Source material |
--- START ---

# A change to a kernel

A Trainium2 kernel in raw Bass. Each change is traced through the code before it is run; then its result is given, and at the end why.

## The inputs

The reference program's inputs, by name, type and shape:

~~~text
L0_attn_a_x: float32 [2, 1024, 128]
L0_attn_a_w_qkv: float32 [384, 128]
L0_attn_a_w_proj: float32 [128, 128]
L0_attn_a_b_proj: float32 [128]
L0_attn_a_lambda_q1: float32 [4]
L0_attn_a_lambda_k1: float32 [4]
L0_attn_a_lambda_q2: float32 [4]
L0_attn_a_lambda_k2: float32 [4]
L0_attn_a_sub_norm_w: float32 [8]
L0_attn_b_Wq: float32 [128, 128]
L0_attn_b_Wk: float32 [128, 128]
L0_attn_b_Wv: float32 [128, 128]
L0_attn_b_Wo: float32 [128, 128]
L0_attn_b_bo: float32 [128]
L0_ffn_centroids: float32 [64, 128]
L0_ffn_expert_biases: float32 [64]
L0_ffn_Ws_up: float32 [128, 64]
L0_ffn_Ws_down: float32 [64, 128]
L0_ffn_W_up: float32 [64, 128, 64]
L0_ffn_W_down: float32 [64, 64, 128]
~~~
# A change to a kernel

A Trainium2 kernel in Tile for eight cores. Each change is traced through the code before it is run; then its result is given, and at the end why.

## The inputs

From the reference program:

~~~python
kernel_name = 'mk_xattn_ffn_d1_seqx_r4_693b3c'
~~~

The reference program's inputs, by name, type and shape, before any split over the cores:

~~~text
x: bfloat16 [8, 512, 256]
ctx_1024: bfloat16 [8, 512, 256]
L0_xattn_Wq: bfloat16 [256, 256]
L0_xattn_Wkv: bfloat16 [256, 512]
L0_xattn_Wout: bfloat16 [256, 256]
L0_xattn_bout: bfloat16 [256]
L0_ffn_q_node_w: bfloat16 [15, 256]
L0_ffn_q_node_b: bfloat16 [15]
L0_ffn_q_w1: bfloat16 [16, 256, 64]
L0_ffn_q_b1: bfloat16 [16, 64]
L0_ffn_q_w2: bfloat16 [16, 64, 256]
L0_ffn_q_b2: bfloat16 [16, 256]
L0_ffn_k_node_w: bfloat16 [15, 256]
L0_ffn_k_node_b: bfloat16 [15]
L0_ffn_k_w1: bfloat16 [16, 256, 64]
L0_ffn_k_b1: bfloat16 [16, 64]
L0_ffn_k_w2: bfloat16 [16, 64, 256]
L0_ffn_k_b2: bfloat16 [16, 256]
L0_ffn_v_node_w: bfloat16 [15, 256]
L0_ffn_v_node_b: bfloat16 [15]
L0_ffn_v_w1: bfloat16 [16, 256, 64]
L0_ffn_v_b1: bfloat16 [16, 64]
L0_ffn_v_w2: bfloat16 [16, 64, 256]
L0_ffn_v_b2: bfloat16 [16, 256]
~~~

--- END ---
--- START ---

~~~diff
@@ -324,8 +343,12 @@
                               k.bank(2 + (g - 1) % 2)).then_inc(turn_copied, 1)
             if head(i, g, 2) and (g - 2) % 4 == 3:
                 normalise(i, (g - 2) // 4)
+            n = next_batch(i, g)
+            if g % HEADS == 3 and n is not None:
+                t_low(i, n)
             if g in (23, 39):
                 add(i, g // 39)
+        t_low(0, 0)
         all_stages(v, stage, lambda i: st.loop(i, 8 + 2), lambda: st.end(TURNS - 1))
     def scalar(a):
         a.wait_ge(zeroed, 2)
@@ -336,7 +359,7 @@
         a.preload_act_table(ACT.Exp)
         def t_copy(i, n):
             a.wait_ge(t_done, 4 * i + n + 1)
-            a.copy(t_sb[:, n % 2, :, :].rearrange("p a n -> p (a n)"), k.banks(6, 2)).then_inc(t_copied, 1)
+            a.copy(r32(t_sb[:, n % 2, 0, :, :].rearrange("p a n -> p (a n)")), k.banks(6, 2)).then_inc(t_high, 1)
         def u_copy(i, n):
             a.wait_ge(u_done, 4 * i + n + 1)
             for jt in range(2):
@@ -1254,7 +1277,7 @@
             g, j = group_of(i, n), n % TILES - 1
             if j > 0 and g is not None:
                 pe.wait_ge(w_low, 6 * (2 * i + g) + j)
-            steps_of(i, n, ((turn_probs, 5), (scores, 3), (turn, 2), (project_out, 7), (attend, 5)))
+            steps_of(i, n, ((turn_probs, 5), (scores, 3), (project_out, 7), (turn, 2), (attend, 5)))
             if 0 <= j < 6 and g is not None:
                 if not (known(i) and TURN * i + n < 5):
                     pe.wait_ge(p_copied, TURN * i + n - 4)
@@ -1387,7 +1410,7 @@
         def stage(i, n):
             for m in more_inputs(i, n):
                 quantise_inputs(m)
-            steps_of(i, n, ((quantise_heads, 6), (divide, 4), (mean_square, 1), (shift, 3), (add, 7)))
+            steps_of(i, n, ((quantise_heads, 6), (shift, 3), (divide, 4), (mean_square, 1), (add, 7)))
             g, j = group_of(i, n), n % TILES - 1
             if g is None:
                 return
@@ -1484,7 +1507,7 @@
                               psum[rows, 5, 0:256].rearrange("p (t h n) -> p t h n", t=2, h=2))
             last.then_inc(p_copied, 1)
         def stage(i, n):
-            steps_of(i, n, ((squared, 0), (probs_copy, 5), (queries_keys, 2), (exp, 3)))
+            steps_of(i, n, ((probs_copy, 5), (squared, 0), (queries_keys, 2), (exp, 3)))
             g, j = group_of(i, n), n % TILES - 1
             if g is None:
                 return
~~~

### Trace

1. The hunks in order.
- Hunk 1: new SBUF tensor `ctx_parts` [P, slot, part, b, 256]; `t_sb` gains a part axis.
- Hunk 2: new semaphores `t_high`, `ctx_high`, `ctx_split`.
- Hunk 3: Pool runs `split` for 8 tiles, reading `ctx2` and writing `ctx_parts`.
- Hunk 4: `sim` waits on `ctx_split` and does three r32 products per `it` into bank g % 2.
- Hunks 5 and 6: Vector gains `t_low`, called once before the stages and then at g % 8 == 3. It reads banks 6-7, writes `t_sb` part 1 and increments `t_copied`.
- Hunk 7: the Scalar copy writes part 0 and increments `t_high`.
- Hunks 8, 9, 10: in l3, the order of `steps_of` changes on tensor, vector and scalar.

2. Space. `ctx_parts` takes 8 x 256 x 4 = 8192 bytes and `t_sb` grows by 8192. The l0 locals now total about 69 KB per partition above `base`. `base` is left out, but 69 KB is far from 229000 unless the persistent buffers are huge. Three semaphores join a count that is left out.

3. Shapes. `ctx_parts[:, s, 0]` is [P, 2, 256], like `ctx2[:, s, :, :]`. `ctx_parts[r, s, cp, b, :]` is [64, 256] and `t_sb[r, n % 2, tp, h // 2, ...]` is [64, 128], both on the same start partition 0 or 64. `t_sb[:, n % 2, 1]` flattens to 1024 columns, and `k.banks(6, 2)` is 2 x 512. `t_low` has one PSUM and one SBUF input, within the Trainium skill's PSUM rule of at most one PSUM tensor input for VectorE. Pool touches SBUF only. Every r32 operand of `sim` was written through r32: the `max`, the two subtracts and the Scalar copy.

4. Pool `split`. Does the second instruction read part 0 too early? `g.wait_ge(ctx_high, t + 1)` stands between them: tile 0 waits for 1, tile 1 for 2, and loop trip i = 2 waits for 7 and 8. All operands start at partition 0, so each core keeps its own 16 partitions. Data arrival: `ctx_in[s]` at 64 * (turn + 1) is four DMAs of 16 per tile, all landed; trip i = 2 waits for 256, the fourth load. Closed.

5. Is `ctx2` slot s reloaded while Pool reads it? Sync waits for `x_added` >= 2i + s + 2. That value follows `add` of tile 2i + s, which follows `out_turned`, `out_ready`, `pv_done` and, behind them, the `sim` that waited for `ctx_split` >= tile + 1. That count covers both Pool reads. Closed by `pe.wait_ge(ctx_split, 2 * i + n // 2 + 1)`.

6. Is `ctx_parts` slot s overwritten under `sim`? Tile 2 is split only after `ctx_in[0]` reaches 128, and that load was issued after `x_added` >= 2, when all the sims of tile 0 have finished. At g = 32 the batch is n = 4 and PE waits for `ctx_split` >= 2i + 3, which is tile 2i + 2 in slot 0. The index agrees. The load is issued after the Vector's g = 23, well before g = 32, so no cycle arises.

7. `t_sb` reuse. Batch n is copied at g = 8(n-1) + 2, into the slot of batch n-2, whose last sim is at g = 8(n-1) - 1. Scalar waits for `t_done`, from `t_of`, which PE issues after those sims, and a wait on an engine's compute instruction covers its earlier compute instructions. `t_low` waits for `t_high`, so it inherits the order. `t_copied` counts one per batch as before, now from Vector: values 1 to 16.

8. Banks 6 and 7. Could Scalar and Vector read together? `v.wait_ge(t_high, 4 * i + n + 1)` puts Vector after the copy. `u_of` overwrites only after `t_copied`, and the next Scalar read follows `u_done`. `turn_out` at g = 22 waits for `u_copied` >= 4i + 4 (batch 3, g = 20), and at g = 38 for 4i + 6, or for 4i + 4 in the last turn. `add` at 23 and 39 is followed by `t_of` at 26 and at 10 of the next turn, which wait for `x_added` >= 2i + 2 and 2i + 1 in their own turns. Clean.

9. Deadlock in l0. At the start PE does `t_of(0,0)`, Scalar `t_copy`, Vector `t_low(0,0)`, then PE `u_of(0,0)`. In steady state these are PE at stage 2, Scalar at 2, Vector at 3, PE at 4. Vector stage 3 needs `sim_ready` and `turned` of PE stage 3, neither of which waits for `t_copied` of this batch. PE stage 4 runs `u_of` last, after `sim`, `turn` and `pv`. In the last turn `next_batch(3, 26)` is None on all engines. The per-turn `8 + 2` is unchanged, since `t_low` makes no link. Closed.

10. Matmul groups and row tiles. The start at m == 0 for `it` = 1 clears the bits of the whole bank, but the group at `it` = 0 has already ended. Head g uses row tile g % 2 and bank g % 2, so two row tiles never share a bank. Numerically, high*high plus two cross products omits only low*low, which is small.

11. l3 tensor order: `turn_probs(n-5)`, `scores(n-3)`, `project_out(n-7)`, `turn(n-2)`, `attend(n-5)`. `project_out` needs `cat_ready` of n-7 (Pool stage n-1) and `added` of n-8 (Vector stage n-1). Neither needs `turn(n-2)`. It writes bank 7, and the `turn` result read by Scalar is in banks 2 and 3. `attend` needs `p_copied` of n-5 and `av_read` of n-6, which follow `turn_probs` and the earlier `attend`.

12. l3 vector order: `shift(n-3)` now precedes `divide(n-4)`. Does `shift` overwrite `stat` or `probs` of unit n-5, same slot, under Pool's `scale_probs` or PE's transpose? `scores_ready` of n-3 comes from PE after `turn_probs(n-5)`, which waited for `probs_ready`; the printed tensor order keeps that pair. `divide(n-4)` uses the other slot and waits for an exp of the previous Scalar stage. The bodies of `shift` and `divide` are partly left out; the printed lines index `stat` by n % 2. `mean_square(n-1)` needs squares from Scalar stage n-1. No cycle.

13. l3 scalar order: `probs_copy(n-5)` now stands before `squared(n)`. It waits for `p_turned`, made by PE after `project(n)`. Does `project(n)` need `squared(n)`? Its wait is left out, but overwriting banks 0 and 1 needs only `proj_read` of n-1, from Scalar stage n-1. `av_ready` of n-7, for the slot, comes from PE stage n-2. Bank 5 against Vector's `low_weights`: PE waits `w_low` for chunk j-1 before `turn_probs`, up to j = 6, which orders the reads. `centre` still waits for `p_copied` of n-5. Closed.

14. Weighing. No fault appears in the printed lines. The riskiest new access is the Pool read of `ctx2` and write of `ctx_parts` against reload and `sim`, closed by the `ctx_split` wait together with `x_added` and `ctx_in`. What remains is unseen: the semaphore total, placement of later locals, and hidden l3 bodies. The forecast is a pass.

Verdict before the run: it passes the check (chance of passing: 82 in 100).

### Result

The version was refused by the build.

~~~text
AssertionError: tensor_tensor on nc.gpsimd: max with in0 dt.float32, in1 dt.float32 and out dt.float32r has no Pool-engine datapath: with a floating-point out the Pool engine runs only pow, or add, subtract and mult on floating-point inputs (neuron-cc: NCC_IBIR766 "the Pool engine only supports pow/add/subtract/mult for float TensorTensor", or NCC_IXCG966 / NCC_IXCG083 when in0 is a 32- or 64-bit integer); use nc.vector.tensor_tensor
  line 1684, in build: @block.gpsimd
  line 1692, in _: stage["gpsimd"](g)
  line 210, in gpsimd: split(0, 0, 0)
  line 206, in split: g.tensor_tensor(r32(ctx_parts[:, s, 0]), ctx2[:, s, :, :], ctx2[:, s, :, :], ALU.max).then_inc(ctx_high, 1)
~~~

--- END ---

What to work on | Go through the listing above and write out exactly the lines starting with the one holding "- Hunk 1: new" and running through the one holding "- Hunks 5 and", ends included, and no others.

Solution |
- Hunk 1: new SBUF tensor `ctx_parts` [P, slot, part, b, 256]; `t_sb` gains a part axis.
- Hunk 2: new semaphores `t_high`, `ctx_high`, `ctx_split`.
- Hunk 3: Pool runs `split` for 8 tiles, reading `ctx2` and writing `ctx_parts`.
- Hunk 4: `sim` waits on `ctx_split` and does three r32 products per `it` into bank g % 2.
- Hunks 5 and 6: Vector gains `t_low`, called once before the stages and then at g % 8 == 3. It reads banks 6-7, writes `t_sb` part 1 and increments `t_copied`.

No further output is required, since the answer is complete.